Homelessness application

  1. The Council considered Mr X’s homelessness application and decided he was not eligible for housing assistance. It accepted during the complaint process that it did not send a decision letter to him, although it said Mr X could have accessed it if he had used the link it sent him to access his case files. The failure to issue a decision in writing was fault. As a result of this fault, Mr X lost his right to ask for a review of the decision.
  2. An assessment of eligibility is essentially an assessment of the person’s immigration status. I cannot say whether the Council’s assessment of Mr X’s immigration status was correct. However, I note the Council offered to refer Mr X to a local law centre for advice about his immigration status, which was appropriate action for someone with no recourse to public funds, and Mr X declined this on more than one occasion. It he had agreed the referral and the Council’s decision was not correct, it is likely the law centre would have assisted him with requesting a review and/or making an appeal to the county court. The Council said it was still willing to make this referral if Mr X wishes.

Eviction from hotel

  1. Mr X moved into the hotel in early April and by early May the hotel was sufficiently concerned about his behaviour to ask the Council to consider moving him.
  2. In June 2020, after a further request from the hotel to transfer Mr X, the Council issued a warning letter. This suggested his behaviour was anti-social but did not specify what Mr X had done wrong or what he should do differently in future. The Council said a charity supporting Mr X spoke to him about his behaviour on a number of occasions and the charity was satisfied Mr X understood that any further rule breaches would lead to his eviction. I have not seen written evidence of this but Mr X has not disputed he knew what would happen if he broke the rules again.
  3. Rather, Mr X’s argument is that he was not cooking food in his room and therefore he should not have been evicted for doing so. I have seen the email the hotel sent to the Council and the photos referred to. Although it would have been better if the Council had made some enquiries of its own, I accept the decision about whether to evict was one for the hotel to make. In addition, I accept that although the presence of food in the kettle did not conclusively prove Mr X was cooking in his room, he did not provide an alternative explanation when asked by the charity supporting him on the day he was evicted. On balance, I do not consider the Council was at fault for concluding Mr X had broken the hotel’s rules and for therefore issuing an eviction notice.
  4. By the time Mr X was evicted, in early September, the Everyone In initiative had ended and the Council was not required to provide accommodation to those with NRPF. The Council’s policy was to continue to accommodate them where there were no rule breaches and they were engaging with relevant support.

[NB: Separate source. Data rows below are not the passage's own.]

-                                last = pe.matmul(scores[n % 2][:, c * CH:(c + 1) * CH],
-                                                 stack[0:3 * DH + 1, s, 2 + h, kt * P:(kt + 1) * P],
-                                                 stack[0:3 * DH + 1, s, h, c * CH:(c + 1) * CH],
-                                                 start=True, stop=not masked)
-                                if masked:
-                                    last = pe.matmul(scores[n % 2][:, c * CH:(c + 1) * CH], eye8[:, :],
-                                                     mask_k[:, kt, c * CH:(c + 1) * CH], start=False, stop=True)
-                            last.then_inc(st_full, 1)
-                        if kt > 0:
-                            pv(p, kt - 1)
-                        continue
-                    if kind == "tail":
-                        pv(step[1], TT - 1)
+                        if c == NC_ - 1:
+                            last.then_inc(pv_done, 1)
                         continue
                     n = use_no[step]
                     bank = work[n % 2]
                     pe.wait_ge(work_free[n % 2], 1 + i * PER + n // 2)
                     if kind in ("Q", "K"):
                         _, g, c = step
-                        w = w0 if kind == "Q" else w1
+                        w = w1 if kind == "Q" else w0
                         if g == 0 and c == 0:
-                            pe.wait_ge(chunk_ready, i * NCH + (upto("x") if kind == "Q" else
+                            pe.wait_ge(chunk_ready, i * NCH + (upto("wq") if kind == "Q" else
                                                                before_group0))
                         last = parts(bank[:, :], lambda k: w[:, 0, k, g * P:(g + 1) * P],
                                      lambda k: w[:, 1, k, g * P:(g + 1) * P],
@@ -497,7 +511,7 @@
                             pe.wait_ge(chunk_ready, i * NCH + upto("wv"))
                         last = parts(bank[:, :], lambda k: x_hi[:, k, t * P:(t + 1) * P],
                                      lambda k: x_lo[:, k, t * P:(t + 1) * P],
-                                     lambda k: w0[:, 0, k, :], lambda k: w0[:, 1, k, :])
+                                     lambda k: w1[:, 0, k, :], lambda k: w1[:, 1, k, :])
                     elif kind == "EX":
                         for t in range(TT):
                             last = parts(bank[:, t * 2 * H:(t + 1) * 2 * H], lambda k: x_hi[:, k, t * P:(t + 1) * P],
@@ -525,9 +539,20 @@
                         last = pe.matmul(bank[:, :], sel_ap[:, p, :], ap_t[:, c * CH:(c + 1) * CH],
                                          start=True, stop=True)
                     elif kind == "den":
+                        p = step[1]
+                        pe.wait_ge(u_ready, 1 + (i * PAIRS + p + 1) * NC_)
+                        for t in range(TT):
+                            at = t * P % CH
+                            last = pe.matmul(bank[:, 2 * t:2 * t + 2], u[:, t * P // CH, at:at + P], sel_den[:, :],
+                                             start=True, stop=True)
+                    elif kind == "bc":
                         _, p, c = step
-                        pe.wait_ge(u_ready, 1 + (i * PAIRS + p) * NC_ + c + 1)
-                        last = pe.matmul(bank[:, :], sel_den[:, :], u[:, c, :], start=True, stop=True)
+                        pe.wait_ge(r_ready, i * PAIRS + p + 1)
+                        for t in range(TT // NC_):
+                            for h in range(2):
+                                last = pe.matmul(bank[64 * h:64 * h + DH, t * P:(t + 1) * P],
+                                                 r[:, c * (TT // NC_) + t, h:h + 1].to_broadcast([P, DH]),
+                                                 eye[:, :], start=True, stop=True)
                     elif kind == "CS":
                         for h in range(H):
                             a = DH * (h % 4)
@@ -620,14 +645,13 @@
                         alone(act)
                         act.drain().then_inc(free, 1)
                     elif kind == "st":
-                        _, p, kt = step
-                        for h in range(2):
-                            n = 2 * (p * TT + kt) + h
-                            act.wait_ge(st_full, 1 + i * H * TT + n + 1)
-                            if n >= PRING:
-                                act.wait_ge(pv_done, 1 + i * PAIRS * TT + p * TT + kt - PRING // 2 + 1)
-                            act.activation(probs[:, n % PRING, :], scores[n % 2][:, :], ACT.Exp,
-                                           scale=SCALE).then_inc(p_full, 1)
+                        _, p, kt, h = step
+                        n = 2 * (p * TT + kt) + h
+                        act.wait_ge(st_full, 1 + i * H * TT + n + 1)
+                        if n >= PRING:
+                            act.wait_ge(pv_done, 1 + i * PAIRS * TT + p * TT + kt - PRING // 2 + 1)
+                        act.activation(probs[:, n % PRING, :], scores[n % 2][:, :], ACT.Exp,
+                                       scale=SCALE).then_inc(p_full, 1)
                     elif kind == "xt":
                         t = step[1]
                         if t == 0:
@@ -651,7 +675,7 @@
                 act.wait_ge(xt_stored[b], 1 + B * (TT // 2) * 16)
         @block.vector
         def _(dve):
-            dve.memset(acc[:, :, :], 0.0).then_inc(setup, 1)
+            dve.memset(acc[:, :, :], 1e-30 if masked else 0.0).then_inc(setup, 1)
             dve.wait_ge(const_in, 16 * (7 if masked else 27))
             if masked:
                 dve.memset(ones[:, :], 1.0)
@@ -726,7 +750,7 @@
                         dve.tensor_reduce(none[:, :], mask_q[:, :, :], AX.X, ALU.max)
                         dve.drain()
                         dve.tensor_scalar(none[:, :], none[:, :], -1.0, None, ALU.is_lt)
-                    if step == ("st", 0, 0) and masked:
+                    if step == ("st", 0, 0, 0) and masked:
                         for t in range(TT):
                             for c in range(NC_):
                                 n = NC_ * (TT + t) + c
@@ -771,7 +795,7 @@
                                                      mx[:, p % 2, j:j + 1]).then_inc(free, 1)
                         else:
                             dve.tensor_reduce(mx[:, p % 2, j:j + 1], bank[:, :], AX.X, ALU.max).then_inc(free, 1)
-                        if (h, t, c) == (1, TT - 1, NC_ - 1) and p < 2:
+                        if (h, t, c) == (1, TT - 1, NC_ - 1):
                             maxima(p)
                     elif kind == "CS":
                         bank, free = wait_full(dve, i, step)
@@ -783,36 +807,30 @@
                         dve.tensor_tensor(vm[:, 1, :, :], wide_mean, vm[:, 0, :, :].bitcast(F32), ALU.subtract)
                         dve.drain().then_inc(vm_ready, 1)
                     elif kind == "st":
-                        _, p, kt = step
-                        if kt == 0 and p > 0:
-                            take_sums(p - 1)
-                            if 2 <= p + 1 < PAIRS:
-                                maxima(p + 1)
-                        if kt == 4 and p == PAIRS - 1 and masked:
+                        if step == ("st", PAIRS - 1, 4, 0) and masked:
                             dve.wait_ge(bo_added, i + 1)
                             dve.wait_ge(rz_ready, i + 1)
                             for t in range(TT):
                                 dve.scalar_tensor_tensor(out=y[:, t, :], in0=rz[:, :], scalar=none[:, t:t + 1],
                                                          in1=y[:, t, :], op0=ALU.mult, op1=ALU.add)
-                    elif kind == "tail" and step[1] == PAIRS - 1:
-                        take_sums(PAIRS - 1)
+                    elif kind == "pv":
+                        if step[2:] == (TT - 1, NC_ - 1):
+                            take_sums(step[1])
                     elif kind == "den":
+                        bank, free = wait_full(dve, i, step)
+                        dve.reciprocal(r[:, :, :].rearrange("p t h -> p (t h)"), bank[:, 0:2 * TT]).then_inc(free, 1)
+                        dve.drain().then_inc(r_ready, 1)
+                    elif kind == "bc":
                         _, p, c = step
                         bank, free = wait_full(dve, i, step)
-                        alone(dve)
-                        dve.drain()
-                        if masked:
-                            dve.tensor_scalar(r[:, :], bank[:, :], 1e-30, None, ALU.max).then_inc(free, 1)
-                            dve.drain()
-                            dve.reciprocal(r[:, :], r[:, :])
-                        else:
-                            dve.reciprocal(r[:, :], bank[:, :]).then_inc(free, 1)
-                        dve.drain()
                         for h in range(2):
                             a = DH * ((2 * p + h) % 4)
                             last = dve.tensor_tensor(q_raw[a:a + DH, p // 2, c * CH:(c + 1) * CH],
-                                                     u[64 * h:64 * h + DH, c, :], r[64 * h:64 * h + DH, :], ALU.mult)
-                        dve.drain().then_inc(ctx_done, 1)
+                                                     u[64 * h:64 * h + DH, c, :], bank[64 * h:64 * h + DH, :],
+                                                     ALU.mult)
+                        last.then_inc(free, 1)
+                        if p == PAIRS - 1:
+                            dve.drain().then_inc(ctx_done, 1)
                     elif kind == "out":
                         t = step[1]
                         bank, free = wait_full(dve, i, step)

Otherwise, it would only continue to accommodate them if they were medically vulnerable to COVID-19. In this case, Mr X had breached the hotel rules on more than one occasion, had refused a referral to the law centre, and there was no evidence he was vulnerable on health grounds. Therefore, the Council decided not to transfer him to alternative accommodation, which was in line with its policy. The Council considered relevant factors and there was no fault in the way the Council considered whether to offer alternative accommodation.

Complaints handling

  1. There was possibly some confusion caused by the Council by explaining the circumstances around Mr X’s eviction in different ways at different stages of its complaints process. For example, initially saying that cooking in his room was a health and safety issue, and later saying preparing food in his room was in breach of hotel rules. This led to Mr X believing it was changing its story to fit the facts. However, I do not consider this warrants a finding of fault.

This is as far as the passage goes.